息子が定期購読している「週刊碁」の最新号が届きました。一面のトップはもちろん、去る12月30日に他界された加藤正夫九段を偲ぶ記事です。現役トップ棋士として史上最年長で本因坊位を勝取った平成14年、副理事に就任し日本棋院の改革に着手。そして昨年6月からは、急逝した利光理事長の後を受継いで理事長職に就いておられました。副理事長をお受けになった事を新聞で読んだ時、現役のタイトルホルダーが! と驚いたし、オーバーワークなのでは? と心配にもなりましたが、棋士自らが活動拠点の運営に携わり改革して行こうとする姿勢に、胸の熱くなるような思いもいたしました。

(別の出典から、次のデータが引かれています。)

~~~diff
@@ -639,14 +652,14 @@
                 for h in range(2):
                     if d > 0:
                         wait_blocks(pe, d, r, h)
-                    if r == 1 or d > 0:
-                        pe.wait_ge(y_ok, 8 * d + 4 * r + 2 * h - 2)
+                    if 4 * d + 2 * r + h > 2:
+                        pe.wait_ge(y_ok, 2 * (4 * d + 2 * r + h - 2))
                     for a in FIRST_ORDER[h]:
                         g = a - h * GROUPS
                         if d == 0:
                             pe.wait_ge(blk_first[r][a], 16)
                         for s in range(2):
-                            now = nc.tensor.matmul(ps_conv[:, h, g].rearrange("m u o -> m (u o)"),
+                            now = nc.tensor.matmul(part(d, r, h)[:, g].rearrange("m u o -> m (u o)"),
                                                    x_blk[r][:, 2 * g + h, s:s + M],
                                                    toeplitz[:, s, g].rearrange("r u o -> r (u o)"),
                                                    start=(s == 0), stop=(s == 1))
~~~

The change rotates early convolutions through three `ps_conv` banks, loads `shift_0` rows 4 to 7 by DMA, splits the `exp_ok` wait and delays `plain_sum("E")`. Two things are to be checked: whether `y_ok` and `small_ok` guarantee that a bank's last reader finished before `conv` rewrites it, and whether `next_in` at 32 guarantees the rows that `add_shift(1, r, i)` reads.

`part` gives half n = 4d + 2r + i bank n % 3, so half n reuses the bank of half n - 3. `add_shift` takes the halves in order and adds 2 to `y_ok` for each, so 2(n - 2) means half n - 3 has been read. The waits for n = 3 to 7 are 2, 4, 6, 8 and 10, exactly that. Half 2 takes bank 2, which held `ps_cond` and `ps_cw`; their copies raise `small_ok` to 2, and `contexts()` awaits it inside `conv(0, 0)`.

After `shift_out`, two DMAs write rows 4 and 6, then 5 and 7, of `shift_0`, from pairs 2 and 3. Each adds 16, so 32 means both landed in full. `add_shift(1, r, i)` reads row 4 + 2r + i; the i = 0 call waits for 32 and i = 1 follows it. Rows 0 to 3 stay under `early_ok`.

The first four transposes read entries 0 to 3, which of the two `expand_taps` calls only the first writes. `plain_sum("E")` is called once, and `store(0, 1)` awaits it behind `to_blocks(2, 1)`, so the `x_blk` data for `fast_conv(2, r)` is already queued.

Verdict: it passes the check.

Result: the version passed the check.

コミ6目半への移行、大手合廃止、予選制度の改革など、ここ数年で行われて来た事は、加藤理事長の尽力の賜物だったのですね。子どもへの囲碁普及のために小・中団体戦実施したのも加藤理事長の発案だったそうですが、「ジュニア囲碁教室」がクラス編成などを改めて「ジュニア囲碁スクール」になり、さらに平日の夕方にも研修を行うようになったのも、そうした子どもへの囲碁普及の一環だったのでしょう。

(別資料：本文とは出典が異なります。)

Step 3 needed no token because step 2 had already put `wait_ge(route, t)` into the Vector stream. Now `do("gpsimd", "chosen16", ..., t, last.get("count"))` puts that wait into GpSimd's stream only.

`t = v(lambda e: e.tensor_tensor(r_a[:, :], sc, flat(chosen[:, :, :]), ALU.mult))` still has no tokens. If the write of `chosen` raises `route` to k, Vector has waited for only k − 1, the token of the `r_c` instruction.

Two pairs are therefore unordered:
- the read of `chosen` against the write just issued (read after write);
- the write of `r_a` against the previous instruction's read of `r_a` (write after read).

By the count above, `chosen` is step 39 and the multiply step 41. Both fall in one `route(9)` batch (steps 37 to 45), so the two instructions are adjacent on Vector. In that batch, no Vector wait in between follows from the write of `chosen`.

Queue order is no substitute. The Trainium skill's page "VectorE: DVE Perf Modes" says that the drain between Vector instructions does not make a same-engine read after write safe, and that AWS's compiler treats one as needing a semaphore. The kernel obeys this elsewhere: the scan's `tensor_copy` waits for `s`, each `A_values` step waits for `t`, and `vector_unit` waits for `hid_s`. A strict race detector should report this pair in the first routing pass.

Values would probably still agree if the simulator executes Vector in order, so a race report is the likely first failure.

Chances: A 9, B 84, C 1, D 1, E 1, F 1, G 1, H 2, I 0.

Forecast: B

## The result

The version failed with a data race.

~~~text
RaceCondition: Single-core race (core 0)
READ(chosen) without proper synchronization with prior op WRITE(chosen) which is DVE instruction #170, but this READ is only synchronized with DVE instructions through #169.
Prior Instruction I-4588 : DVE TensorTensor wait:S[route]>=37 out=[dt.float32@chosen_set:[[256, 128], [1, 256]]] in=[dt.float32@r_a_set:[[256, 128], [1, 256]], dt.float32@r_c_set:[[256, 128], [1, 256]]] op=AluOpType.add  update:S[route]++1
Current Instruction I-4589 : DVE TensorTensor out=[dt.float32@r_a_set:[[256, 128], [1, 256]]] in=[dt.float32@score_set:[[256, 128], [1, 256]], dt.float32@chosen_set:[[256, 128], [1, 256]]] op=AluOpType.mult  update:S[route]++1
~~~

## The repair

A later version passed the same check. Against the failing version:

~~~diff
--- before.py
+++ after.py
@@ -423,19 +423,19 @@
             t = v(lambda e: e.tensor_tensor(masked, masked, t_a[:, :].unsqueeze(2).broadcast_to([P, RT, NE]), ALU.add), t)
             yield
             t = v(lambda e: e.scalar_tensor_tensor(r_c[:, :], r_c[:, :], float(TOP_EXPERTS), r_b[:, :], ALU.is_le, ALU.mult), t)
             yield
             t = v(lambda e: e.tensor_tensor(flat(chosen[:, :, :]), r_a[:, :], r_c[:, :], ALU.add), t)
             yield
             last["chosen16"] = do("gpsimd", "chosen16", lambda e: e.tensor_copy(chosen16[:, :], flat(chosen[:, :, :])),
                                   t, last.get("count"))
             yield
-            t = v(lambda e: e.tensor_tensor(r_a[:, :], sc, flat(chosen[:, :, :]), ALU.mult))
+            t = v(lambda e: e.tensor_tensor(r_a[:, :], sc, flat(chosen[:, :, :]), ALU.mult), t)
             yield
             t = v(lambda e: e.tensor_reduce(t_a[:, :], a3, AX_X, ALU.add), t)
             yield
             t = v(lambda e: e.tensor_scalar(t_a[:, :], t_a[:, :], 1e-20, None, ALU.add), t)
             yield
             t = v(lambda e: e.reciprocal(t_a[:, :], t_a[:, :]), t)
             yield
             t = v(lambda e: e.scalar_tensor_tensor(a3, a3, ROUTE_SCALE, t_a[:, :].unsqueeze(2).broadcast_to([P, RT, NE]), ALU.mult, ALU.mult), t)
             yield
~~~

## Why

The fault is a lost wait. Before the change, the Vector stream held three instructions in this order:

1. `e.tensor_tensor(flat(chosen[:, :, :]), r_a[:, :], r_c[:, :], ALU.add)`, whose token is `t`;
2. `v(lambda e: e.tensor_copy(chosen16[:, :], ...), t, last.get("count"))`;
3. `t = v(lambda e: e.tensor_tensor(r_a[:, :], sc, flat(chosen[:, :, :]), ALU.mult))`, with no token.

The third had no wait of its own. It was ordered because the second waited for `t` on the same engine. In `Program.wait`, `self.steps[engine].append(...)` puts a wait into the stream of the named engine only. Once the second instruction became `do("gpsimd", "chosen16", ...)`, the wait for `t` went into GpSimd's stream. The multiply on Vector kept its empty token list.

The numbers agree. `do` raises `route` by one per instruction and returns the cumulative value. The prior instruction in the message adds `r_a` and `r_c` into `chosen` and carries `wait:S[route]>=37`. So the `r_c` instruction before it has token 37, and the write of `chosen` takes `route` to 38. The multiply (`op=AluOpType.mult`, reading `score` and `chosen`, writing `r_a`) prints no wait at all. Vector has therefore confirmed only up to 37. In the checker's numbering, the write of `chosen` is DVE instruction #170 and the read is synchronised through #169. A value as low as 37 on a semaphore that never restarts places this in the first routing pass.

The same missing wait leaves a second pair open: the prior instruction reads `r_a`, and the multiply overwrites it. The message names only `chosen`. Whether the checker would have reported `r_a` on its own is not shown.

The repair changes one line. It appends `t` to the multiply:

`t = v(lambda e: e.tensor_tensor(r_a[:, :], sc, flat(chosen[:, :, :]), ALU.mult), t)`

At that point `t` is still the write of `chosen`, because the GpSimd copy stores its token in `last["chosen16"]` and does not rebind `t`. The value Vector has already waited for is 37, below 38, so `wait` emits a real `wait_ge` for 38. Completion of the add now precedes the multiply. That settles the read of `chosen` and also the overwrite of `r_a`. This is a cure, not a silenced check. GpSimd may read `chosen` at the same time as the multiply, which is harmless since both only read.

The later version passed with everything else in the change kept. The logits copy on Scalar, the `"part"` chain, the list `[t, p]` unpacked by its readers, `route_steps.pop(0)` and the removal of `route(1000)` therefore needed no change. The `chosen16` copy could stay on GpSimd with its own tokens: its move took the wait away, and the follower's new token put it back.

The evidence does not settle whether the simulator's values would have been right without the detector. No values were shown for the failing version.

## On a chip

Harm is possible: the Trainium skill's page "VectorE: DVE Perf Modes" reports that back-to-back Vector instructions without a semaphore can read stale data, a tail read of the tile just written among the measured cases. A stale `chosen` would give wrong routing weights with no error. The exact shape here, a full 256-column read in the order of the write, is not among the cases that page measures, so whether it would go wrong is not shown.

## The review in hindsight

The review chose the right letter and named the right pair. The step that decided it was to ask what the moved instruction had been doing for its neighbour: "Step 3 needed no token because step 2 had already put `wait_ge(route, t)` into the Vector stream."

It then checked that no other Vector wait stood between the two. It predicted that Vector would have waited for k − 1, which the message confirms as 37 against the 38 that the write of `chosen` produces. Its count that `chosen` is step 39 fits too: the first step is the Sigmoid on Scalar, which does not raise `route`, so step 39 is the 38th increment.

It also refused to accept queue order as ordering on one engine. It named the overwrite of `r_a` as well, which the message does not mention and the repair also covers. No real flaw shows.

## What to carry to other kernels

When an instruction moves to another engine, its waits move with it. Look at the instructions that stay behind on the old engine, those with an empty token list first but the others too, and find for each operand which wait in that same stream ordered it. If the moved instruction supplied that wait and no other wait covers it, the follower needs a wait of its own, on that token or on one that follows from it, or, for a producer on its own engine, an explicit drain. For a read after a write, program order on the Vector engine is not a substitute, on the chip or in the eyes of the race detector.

でもやはり、棋士としての活動と棋院の経営の両立はお忙し過ぎたでしょうし、理事長職というのは気の休まる暇もなかったのでしょう。「加藤正夫は殉職と思います」、「もう少し加藤さんの重荷を手助けできなかったかと、悔やんでも悔やみきれません」と、工藤理事長代行はおっしゃっていましたが、本当にそうだと思います。あらためて、ご冥福をお祈りします。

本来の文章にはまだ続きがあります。